今日他夺得镖旗,虽然有取巧的成份在内,但全城民众的喝彩声、掌声、赞美声那可全是发自内心;庆功宴上,吏部尚书、知州、府尹、提督、总兵人人向他敬酒,更难得是云中天、燕纪北也是笑语相加,有所赞誉,他真是飘飘然,昏昏然,不知今夕是何年了。
“梆、梆、梆,”三声梆响,三更天了。
凌云飞感觉嗓子发干,想坐起身形找水喝,蓦觉腹中一阵剧痛传来,通达全身,气力一松,竟跌倒在床上。凌云飞全身的汗冒了出来:凭经验,十之八九是中毒了。“难道是在晚上的庆功宴上中的毒,怎么可能呢?这三年来,自己不偷不抢,做生意是童叟无欺,与人相争,也大都谦恭礼让,好象没得罪过人哪。”一阵悲哀涌上心头,“难道是老天爷嫉妒我,不想看我风光?我遭到的磨难还不够吗,刚刚好上一点儿,又找上门来了。”凌云飞自哀自怨未已,转瞬间一个念头浮上脑海,“小心后招!”
当下再不迟疑,强迫自己静下心来,运功逼毒。
凌云飞靠得地牢中的练得的妙诀“只要还活着,希望就存在。”很快进入物我两忘的境地,全身内力在意念的指引下,自如流转,慢慢将腹间毒素逼往足阳明胃经、足太阴脾经,准备沿两条经脉,直压向足部,然后逼出体外。他心头空明,意分两股,内力越转越快,毒素向两条经脉积聚的速度相应变快,腹中疼痛逐渐减轻,终至于无。毒素开始沿两条经脉流向腿部。

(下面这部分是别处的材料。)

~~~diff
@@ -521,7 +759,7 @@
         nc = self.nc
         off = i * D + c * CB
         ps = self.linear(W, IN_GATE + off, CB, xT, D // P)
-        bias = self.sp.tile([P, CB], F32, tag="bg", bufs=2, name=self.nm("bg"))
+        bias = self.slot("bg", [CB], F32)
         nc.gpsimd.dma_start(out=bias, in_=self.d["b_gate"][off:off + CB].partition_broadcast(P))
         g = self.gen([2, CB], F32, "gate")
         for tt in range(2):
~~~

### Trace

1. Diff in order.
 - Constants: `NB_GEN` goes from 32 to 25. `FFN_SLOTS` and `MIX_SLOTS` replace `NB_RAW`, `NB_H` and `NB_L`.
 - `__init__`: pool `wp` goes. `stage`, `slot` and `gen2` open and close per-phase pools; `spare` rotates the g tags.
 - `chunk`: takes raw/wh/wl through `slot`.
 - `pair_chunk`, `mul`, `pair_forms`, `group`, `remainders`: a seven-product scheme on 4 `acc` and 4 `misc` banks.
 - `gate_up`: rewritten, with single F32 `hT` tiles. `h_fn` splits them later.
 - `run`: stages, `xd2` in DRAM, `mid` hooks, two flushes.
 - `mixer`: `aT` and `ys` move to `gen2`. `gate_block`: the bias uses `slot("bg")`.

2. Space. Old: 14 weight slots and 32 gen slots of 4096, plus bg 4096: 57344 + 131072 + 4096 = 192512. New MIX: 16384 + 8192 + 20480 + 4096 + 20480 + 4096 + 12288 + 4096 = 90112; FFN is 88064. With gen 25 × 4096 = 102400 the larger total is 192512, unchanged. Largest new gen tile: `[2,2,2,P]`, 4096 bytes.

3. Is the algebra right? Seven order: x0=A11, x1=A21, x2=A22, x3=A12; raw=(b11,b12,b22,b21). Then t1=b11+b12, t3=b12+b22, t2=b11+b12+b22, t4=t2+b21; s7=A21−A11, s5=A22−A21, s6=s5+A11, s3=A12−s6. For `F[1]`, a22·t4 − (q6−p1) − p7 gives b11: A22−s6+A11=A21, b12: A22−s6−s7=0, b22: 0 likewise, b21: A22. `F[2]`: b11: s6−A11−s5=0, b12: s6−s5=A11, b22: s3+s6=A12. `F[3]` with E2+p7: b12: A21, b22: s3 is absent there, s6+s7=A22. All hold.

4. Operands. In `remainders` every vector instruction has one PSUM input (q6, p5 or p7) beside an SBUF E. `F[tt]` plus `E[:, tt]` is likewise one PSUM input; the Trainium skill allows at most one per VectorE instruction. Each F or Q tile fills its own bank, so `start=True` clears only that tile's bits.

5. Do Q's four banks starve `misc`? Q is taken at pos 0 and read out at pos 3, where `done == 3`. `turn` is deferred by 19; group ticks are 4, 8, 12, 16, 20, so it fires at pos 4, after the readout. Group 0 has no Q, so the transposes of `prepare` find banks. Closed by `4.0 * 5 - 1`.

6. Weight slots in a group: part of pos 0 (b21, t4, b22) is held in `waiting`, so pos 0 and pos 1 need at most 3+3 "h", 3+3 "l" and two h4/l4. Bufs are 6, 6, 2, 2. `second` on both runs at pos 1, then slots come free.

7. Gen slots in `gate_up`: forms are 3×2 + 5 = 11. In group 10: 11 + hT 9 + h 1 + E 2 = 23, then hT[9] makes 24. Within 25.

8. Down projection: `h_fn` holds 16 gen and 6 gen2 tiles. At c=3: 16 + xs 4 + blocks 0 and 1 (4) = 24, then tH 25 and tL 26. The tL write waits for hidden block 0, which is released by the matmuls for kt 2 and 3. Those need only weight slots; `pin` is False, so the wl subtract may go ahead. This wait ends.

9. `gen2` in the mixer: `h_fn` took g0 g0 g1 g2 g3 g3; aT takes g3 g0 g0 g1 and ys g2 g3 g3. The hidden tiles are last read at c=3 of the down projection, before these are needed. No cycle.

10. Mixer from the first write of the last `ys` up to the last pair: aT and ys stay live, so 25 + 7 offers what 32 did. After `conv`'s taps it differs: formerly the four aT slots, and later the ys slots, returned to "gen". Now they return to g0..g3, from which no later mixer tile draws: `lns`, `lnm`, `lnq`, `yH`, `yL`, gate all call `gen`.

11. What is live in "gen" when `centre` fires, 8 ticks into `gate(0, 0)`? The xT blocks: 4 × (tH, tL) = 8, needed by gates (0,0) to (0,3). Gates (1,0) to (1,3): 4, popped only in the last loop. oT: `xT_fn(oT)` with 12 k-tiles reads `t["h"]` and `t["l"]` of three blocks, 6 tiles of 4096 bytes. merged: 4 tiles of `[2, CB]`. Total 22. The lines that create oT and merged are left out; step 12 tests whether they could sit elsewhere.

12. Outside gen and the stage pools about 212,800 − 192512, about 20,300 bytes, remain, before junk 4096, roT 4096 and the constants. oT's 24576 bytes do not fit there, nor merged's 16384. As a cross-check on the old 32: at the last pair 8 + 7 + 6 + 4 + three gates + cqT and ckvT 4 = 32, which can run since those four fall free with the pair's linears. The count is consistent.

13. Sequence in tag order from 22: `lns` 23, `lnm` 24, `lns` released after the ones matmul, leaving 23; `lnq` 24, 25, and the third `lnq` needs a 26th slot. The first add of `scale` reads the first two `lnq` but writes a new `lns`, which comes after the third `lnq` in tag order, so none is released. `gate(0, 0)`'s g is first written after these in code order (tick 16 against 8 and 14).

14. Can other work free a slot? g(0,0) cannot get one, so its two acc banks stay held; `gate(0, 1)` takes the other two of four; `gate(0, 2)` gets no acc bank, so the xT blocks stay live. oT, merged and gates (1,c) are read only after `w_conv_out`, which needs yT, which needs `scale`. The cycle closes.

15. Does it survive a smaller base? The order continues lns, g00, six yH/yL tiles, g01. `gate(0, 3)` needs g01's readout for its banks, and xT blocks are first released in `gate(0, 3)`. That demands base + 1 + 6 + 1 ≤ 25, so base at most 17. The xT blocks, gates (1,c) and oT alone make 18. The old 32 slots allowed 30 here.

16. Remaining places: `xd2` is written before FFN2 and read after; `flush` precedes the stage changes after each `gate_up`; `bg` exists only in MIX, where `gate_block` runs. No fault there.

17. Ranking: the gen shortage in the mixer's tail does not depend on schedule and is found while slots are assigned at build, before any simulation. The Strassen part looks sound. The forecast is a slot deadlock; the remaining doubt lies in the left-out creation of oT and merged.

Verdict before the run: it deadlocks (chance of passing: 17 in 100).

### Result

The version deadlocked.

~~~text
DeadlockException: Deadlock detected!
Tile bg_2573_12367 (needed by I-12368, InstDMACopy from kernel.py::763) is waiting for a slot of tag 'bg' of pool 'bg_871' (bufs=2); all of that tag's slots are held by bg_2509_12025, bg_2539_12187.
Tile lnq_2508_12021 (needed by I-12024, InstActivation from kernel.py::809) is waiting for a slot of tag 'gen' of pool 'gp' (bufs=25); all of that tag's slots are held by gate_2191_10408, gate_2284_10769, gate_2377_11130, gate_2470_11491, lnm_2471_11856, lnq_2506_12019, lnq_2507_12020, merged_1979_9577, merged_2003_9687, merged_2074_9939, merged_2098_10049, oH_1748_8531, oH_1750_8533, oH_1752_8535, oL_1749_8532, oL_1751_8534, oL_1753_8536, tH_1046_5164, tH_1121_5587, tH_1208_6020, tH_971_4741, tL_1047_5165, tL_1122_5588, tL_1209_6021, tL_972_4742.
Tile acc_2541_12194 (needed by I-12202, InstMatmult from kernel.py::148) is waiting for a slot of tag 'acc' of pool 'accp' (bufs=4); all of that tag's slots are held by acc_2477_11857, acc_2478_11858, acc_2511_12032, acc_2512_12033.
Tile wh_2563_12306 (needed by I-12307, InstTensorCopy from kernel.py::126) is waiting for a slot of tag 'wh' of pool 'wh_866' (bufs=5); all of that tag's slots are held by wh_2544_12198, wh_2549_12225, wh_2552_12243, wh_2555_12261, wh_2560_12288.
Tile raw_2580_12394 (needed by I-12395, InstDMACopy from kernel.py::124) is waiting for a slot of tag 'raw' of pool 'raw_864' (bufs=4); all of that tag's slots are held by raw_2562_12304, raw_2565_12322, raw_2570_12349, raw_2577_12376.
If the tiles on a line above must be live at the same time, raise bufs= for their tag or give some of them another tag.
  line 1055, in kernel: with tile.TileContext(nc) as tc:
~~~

“呜呜……”在这万籁俱静之时,正在入定之人的感应分外灵敏,凌云飞清晰地感觉到了人临死时,被人捂住嘴巴发出的轻微地声响,感觉到了他的爱犬嘟嘟低低的绝望地嘶叫。
压下心头的波动,全力驱毒,他知道多争取一点时间就多一分希望。毒素过气冲、阴明泉,再有一顿饭功夫,足太阴脾经就可大功告成。凌云飞的内力是由一条条经脉而来,经脉是一条条逆向打通的,这比别人先打通任督二脉,再打通十二经脉,要艰难得多,虽然事半功倍,但也有好处,那就是他的经脉在任脉打通后,六阴经可逆可顺,运转无不自如,逼毒的速度在同等内力下,要快上许多。他的足阳明胃经因督脉未通,不可逆行,逼毒的速度比足太阴脾经要慢上许多,就是这个道理。
院中响起了打斗声,更有人大声呼喊“打劫了……打劫了!”。他的护院有一大半经过他的亲自指点,可不都是吃素的。想来偷袭之人没有料到在如此短的时间内就被人发现,也没想到会遇到如此顽强的抵抗,局面一时僵持不下。然而凌云飞心中的压力丝毫没减,他一生中大难小灾遭遇无数,阅历何等丰富,自是明瞭这短暂平静背后的重重危机。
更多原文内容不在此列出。